Pension funds hit by Facebook
NEW YORK — Wall Street investors aren’t the only ones feeling the sting of Facebook Inc.’s falling stock: So are some of the country’s troubled government pension funds.
Public employee retirement funds from around the country took part in the Menlo Park, Calif., social networking juggernaut’s May 18 initial public offering and plowed millions of dollars into Facebook stock before its value plunged.
Facebook shares continued their decline Friday, falling $1.03, or 5.4%, to a record low of $18.06, or less than half their $38 offering price.
Although public pension funds staked only tiny portions of their multibillion-dollar portfolios on Facebook’s fortunes, the stock’s poor performance has added to the funds’ woes.
Chronic underfunding and poor returns could lead pension funds to pursue riskier investments such as hedge funds, private equity, commodities and real estate, or even cut benefits for retirees.
Three pension funds have joined a class-action lawsuit against Facebook and its underwriters.

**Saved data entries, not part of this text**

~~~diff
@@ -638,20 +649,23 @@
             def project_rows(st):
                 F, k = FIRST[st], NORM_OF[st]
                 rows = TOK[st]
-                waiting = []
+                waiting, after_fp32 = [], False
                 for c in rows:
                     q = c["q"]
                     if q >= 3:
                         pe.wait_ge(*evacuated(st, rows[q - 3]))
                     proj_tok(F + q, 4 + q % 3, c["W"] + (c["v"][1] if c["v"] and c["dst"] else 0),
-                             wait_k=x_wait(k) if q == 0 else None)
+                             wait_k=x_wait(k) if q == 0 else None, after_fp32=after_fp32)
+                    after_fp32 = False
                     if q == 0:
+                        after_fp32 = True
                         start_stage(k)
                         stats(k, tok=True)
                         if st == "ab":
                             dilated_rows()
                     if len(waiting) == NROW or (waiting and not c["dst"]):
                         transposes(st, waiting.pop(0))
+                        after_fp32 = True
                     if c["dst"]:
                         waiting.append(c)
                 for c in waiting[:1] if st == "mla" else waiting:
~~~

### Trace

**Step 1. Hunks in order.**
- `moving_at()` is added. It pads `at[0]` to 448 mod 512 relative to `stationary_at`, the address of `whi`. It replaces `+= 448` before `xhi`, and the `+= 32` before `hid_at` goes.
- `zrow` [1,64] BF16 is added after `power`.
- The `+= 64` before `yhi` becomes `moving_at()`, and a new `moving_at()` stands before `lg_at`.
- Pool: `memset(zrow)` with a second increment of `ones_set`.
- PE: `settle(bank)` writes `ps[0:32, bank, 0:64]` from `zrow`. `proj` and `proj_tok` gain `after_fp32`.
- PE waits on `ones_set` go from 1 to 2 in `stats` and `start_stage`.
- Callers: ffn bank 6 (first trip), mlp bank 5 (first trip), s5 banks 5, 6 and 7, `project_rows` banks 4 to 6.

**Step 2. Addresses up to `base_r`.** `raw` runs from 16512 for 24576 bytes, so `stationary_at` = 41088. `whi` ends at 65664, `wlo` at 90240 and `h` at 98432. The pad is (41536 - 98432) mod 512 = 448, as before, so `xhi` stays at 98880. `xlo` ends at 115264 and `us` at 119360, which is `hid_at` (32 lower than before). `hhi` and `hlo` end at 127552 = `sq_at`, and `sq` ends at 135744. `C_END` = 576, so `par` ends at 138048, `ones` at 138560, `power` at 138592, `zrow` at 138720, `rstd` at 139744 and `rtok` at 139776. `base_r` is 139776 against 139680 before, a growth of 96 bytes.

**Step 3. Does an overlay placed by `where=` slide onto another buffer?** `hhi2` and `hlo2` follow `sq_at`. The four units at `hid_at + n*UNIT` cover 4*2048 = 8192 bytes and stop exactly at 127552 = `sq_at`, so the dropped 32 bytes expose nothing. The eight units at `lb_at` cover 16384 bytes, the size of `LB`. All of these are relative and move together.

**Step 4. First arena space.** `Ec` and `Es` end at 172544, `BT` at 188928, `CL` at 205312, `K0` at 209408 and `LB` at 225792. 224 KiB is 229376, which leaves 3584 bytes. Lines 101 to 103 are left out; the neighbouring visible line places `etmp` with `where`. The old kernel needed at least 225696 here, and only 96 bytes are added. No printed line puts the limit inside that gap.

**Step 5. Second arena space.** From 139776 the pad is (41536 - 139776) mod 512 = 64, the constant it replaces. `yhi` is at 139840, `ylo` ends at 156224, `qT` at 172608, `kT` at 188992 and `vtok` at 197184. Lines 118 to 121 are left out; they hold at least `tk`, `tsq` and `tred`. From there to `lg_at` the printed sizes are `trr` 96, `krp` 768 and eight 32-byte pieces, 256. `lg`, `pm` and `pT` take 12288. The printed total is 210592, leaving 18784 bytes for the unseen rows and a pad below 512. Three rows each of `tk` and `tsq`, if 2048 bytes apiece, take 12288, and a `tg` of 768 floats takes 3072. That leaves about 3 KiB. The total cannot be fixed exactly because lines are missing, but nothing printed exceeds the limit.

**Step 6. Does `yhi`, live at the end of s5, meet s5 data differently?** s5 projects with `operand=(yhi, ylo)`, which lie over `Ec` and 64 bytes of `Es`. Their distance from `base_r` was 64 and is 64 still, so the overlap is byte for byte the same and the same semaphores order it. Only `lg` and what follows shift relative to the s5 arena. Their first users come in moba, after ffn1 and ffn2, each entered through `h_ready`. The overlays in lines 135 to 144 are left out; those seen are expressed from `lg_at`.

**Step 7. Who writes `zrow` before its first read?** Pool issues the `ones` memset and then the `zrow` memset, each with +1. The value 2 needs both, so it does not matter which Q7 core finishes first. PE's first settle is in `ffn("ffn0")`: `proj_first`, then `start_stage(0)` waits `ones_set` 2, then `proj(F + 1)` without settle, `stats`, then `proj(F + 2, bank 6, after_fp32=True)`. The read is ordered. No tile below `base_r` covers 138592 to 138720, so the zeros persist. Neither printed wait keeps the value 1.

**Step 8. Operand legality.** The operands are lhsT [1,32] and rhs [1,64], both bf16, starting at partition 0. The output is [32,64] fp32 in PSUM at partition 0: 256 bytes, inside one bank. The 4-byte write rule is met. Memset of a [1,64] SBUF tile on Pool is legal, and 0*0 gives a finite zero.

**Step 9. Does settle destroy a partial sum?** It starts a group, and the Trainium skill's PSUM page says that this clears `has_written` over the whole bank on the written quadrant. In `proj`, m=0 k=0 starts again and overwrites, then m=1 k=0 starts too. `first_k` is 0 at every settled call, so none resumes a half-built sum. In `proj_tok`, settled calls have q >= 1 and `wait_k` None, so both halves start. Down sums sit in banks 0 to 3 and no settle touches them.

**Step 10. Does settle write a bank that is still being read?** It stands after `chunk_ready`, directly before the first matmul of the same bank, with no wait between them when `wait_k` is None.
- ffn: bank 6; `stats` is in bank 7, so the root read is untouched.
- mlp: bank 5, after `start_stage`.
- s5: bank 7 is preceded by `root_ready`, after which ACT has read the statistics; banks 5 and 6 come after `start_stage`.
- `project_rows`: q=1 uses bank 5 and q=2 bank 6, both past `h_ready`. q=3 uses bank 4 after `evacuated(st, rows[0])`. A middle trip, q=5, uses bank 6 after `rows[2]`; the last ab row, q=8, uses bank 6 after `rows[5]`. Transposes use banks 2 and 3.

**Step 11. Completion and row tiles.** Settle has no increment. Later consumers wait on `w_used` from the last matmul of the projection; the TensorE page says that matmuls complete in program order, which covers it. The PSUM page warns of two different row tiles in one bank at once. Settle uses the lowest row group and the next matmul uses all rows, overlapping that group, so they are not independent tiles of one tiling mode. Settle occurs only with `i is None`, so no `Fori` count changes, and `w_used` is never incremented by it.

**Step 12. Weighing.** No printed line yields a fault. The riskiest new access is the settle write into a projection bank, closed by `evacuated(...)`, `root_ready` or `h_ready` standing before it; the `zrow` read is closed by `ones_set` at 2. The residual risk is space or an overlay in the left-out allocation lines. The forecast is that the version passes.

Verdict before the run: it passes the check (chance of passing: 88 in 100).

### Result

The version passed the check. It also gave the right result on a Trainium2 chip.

The suit, filed in U.S. District Court in Manhattan, N.Y., alleges that lead underwriters led by Morgan Stanley gave only some select investors a heads-up that Facebook’s revenue forecast had soured.
“We expect Facebook and the people who benefited from that sale to pay up,” said George Hopkins, executive director of the Arkansas Teacher Retirement System, which has lost about $2.9 million on about 142,500 Facebook shares it has kept from the IPO.
The Arkansas teacher pension fund is part of a group of institutional investors that includes the Fresno County Employees’ Retirement Assn. (estimated Facebook losses: $1 million) and the North Carolina Retirement Systems (estimated losses: $12.4 million). The group has filed papers seeking to become lead plaintiffs in the case.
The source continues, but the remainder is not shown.